__WORK INSTRUCTION__
Line by line, reproduce exactly the beginning of the listing below, ending with the line that contains "1. The diff" and adding nothing.

DATASET RECORDS START

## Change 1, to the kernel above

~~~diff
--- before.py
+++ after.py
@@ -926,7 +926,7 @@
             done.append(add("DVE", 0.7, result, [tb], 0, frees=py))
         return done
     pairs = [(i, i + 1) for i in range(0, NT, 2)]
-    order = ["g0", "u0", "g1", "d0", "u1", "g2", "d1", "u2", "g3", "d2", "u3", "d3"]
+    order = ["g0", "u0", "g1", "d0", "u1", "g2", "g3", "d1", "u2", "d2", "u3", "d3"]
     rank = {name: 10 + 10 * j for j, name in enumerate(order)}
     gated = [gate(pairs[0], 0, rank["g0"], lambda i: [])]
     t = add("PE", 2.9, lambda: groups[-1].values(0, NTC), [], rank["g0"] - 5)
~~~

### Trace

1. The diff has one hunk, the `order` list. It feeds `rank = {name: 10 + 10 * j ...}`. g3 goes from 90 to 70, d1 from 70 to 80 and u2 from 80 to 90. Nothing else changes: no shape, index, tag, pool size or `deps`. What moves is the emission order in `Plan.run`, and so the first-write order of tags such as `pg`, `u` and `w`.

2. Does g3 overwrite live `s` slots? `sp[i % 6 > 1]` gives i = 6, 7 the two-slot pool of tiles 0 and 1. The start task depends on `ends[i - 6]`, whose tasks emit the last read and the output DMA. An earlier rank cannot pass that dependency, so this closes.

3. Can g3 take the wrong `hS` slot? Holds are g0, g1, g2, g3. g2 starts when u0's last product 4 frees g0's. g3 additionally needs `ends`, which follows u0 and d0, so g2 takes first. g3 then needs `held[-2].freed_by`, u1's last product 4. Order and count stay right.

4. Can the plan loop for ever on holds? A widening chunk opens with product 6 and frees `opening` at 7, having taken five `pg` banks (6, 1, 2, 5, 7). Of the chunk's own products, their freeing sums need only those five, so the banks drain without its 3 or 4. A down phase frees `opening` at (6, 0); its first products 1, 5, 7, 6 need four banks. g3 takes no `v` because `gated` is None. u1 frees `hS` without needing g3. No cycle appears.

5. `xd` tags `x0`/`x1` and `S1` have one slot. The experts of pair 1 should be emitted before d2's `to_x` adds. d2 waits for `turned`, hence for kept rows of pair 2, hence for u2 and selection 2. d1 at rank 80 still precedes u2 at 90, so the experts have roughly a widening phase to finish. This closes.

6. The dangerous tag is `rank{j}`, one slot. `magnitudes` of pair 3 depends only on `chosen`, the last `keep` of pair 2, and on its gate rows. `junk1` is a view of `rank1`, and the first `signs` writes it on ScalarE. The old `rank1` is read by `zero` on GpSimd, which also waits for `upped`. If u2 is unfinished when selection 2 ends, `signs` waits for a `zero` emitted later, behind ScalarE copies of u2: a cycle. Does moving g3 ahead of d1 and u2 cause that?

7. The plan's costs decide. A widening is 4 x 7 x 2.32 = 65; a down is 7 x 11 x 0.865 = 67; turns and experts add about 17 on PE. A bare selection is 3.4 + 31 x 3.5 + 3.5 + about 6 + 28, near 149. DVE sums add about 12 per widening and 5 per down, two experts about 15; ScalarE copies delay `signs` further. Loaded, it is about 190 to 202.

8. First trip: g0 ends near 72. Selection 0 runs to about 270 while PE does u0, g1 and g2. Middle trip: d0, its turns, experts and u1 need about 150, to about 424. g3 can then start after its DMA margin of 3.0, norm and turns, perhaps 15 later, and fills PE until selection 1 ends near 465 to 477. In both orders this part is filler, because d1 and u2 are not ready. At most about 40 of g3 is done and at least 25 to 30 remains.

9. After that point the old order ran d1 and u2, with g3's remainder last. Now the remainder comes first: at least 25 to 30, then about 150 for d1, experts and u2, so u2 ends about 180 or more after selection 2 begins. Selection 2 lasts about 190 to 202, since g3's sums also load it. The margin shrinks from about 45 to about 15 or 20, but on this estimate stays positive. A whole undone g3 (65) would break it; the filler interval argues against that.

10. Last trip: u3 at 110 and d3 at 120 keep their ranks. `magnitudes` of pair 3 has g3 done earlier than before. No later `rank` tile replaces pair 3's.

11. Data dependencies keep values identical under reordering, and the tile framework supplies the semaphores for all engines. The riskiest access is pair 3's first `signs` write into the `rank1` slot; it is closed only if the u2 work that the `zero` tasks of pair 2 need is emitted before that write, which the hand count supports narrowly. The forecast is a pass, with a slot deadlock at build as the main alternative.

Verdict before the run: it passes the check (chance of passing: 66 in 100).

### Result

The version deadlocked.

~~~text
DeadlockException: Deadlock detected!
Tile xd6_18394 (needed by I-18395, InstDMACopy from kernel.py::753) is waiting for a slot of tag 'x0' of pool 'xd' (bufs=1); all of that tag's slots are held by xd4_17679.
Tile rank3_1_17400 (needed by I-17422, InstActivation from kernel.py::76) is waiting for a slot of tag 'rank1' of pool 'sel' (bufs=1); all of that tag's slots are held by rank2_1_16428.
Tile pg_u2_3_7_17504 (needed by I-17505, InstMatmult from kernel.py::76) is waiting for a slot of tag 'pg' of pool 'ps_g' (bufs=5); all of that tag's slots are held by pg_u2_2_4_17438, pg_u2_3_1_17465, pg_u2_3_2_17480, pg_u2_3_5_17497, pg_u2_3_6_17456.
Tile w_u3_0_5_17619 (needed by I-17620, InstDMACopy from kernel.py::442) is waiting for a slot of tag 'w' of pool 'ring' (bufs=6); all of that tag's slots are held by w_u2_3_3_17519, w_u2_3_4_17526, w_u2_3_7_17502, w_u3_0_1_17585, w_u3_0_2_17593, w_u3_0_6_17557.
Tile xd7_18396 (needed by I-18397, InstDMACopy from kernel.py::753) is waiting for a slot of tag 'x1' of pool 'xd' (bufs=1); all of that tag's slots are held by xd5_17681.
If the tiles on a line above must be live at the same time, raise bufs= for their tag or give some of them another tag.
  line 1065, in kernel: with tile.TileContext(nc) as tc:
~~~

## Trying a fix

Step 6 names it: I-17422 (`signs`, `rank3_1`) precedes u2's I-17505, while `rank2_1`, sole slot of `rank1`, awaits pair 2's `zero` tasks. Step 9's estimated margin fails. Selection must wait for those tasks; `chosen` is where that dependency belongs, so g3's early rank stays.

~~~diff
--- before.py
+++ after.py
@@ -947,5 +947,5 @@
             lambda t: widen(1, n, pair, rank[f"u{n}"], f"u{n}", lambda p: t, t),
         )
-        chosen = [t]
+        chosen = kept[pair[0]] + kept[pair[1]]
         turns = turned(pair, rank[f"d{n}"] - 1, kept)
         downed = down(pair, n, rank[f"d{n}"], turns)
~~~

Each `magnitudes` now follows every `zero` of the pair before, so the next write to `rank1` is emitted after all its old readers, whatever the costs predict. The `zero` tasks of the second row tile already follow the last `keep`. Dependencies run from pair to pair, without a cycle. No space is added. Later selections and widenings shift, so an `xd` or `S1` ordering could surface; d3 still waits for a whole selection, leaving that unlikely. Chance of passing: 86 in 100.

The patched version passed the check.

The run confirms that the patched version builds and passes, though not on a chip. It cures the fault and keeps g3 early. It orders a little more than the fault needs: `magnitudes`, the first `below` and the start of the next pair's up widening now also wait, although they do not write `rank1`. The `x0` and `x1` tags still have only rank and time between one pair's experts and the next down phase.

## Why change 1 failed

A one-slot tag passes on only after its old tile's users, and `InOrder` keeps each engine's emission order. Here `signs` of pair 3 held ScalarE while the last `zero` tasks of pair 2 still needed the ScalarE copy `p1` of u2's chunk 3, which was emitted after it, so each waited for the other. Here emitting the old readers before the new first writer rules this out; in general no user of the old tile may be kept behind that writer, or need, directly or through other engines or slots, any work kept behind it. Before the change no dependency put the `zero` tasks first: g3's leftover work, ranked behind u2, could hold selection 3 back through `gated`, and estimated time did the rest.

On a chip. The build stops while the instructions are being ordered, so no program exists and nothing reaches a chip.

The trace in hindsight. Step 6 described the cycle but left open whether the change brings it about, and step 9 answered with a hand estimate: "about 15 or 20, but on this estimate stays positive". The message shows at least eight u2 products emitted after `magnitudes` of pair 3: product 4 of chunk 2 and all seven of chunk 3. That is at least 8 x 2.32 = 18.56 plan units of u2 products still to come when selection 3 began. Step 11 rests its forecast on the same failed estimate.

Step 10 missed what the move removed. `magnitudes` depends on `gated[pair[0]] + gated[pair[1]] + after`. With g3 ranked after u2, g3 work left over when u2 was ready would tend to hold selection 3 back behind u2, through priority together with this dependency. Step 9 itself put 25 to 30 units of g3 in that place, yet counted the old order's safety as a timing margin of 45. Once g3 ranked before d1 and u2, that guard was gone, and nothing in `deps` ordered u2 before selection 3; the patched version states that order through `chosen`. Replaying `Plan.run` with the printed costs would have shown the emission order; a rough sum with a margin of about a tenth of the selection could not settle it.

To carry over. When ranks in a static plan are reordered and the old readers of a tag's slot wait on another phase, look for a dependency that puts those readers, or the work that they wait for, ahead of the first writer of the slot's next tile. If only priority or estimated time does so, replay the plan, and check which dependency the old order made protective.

DATASET RECORDS END

__PROBLEM SOLUTION__
## Change 1, to the kernel above

~~~diff
--- before.py
+++ after.py
@@ -926,7 +926,7 @@
             done.append(add("DVE", 0.7, result, [tb], 0, frees=py))
         return done
     pairs = [(i, i + 1) for i in range(0, NT, 2)]
-    order = ["g0", "u0", "g1", "d0", "u1", "g2", "d1", "u2", "g3", "d2", "u3", "d3"]
+    order = ["g0", "u0", "g1", "d0", "u1", "g2", "g3", "d1", "u2", "d2", "u3", "d3"]
     rank = {name: 10 + 10 * j for j, name in enumerate(order)}
     gated = [gate(pairs[0], 0, rank["g0"], lambda i: [])]
     t = add("PE", 2.9, lambda: groups[-1].values(0, NTC), [], rank["g0"] - 5)
~~~

### Trace

1. The diff has one hunk, the `order` list. It feeds `rank = {name: 10 + 10 * j ...}`. g3 goes from 90 to 70, d1 from 70 to 80 and u2 from 80 to 90. Nothing else changes: no shape, index, tag, pool size or `deps`. What moves is the emission order in `Plan.run`, and so the first-write order of tags such as `pg`, `u` and `w`.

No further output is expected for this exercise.